Susin Nielsen deftly combines humor, heartbreak, and hope in this moving story about people who slip through the cracks in society, and about the power of friendship and community to make all the difference.

Editor review

1 review
The Boxcar Children in a Van in Vancouver
Overall rating
Plot/Characters/Writing Style
Illustrations/Photos (if applicable)
Felix Knuttsen and his single mother Astrid move around a bit in Vancouver because Astrid finds it hard to keep a job after her career teaching art founders. After the death of her mother, Felix's Mormor, it's been hard for the two to maintain homes as well. When her latest boyfriend, Abelard, decides to go to India, Felix is glad to see him go, but it means that the only place he has to live is the Westfalia van after briefly landing with a friend, Soleil. Since it's August, they take a little vacation, and then Astrid tells Felix he can go to any school he wants. Using a fair amount of subterfuge, she gets him into the French Immersion School. This is great, since Felix is half Swedish and one quarter Haitian and French, and since his former best friend Dylan goes to the school and the two still get along. Living in the van requires a lot of planning and sacrifices, from showering at a community center and eating meals out of cans to carefully crafted stories about his movements. Felix makes an unlikely friend in the driven Winnie, who is very good at languages but not so good at social interactions. The three work on articles for the school paper, and the fact that Felix excels at the t.v. game show Who, What, Where emerges. He tries out for a junior edition and makes it. Since the grand prize is $25,000, he hopes he can win so that he and Astrid can get their lives back on track. As the competition approaches, Felix's life starts to unravel very quickly. What will it take for things to turn around for the Knuttsons?
Good Points
This had a tremendous amount of appealing, well fleshed out characters. Mormor, although her appearance was very brief, was a fantastic grandmother. Felix's description of his mother and her problems is interesting because it shows how much understanding and smarts he needs to have just to get himself clothed and fed. It's also a balanced description-- she's not a great mother, but she's not the worst, either. I feel like many of my students have similar backgrounds. The details about living in a van will appeal to students who have nice, comfortable homes, and will perhaps resonate with those who don't as well. Dylan and Winnie are good friends, and the teachers and social workers are all concerned and helpful. Even Soleil, who is ill used by Astrid, is very supportive. I liked the inclusion of Vancouver as almost another character, and the game show appearance is worked in convincingly. It is a book that will make many readers grateful-- I know enough to NEVER take baths for granted!

This has many social hot button issues, lessening the impact of Felix's predicament somewhat.
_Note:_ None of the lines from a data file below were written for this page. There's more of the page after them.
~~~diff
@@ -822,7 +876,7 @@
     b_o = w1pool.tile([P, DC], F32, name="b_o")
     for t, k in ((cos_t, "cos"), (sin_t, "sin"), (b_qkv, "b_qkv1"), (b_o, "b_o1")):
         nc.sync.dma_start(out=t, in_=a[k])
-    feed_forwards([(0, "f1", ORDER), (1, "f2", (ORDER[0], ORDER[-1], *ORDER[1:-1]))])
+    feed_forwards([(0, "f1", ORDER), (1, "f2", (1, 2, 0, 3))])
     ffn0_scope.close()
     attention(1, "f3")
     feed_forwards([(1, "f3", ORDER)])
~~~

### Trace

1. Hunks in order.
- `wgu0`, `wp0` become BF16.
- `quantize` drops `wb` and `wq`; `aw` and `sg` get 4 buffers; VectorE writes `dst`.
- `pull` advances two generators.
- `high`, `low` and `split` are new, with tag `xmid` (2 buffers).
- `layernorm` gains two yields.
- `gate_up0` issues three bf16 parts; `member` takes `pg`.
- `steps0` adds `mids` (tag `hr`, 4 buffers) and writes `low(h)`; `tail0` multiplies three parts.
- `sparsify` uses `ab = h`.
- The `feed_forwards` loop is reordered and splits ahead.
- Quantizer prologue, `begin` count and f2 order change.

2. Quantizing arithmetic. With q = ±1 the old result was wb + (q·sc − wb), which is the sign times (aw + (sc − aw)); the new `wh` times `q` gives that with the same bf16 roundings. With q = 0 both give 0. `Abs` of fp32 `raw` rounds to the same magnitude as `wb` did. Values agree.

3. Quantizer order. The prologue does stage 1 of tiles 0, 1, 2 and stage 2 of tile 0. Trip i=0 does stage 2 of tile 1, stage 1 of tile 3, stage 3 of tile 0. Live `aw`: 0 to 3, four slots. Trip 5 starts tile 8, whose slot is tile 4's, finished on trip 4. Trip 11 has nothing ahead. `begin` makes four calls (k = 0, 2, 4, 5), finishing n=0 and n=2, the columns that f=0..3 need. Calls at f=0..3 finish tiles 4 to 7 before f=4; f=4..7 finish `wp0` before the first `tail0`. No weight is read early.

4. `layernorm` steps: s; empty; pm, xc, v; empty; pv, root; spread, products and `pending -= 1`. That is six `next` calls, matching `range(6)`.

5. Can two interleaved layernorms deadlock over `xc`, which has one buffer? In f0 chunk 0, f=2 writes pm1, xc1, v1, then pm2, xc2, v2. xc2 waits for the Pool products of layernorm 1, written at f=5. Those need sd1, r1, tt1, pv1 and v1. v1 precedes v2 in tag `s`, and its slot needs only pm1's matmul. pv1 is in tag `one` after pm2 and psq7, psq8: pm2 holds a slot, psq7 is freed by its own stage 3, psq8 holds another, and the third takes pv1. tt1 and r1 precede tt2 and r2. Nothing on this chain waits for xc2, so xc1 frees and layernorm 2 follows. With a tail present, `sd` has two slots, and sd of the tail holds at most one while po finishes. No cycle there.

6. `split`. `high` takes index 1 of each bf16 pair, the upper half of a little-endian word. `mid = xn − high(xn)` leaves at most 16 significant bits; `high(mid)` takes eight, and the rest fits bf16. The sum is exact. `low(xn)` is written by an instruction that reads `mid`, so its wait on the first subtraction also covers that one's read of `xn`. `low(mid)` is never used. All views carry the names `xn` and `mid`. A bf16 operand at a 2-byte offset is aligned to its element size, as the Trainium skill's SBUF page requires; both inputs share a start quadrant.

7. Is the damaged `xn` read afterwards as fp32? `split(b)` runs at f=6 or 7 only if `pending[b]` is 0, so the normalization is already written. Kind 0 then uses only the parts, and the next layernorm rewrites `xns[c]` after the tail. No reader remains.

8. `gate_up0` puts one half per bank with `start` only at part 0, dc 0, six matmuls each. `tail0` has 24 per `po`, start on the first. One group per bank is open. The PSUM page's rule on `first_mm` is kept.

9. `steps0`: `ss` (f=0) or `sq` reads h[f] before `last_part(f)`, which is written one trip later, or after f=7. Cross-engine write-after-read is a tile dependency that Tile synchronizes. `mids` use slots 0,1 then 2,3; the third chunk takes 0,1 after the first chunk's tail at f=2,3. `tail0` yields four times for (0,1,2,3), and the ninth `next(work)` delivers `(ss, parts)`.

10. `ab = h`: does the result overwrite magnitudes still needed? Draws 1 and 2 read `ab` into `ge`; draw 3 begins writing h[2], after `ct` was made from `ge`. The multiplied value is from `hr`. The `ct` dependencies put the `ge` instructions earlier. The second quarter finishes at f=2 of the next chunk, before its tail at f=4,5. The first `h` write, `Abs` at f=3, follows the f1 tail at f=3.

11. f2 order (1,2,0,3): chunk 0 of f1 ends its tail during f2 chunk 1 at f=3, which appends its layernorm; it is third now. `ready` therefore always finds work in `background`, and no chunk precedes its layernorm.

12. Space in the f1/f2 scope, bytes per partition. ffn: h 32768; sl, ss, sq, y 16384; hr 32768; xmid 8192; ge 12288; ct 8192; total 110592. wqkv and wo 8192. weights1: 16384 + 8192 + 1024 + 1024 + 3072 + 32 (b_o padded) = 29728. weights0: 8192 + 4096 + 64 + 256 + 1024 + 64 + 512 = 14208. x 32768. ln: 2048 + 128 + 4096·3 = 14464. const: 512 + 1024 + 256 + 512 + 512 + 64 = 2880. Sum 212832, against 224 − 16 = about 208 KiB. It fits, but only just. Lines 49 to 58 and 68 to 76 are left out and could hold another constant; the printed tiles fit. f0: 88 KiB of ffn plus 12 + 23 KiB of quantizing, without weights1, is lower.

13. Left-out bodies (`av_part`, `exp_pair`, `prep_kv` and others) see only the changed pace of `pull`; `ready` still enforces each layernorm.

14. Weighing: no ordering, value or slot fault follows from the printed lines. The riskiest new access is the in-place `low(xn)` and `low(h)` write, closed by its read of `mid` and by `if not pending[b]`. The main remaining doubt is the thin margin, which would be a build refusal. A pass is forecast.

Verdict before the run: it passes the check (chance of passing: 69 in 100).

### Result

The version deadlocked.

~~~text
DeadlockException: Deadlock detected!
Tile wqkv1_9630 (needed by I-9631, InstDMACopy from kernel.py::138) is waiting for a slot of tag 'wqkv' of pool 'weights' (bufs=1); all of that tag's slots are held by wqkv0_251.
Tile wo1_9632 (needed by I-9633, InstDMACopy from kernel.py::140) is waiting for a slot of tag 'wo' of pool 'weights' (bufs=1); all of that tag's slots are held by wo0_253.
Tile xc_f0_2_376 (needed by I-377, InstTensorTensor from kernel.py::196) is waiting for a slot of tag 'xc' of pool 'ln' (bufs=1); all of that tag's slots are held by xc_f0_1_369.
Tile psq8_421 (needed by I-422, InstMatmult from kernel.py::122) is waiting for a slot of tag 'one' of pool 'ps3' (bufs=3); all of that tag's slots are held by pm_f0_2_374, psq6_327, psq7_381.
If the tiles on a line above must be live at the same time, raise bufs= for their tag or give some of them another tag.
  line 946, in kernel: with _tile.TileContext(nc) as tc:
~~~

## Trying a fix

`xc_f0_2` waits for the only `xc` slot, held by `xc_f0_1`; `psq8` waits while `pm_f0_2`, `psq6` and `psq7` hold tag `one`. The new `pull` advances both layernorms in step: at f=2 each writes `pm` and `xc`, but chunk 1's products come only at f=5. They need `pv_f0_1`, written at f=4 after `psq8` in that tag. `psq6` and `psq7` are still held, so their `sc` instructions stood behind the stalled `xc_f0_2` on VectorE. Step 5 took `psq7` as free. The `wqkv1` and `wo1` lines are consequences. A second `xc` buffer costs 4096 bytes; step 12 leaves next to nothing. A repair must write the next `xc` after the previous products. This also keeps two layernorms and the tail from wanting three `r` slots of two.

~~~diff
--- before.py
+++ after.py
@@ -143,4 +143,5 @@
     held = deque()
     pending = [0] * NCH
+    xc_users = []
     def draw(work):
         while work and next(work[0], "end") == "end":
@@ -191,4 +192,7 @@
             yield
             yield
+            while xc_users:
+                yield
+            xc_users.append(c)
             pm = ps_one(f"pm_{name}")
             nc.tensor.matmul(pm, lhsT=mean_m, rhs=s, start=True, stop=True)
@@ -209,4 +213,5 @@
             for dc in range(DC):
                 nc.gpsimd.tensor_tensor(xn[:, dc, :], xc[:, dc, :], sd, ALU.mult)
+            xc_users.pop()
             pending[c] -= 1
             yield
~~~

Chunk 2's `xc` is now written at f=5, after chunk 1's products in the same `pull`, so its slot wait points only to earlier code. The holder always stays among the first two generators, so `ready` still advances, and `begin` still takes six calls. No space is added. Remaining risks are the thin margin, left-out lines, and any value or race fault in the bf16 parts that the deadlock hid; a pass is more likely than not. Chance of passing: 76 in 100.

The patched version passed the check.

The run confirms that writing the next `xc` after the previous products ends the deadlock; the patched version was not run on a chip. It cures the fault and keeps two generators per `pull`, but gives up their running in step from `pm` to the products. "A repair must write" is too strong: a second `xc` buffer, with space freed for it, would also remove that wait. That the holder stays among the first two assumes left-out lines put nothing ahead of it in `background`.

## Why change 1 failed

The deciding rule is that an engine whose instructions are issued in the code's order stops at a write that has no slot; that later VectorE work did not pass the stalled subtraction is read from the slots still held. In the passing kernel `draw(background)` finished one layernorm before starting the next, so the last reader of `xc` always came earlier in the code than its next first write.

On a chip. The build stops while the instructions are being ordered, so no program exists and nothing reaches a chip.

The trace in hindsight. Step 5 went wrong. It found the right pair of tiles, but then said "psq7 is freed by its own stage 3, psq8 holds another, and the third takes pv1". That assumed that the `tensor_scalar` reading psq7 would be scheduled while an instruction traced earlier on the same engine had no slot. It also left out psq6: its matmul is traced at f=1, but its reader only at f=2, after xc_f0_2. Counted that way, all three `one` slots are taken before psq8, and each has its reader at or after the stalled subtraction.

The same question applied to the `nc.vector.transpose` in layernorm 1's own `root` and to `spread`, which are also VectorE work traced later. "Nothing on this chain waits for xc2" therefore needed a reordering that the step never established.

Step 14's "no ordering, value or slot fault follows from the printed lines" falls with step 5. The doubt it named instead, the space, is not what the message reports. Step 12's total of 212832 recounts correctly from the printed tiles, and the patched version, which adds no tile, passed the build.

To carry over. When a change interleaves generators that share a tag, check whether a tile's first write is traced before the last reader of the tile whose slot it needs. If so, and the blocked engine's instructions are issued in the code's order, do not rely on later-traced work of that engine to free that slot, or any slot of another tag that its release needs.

That's very on trend, though, and all of the problems addressed need to be found in middle grade literature, maybe just not all in one book!

This will be a popular book with readers who enjoy problem novels with a slightly more upbeat tone, like Arnold's Far From Fair, Van Draanen's The Secret Life of Lincoln Jones, or Pla's The Someday Birds. The cover is very appealing, and this has a Boxcar Children vibe with the addition of the suspense of Felix's precarious situation. Nicely done.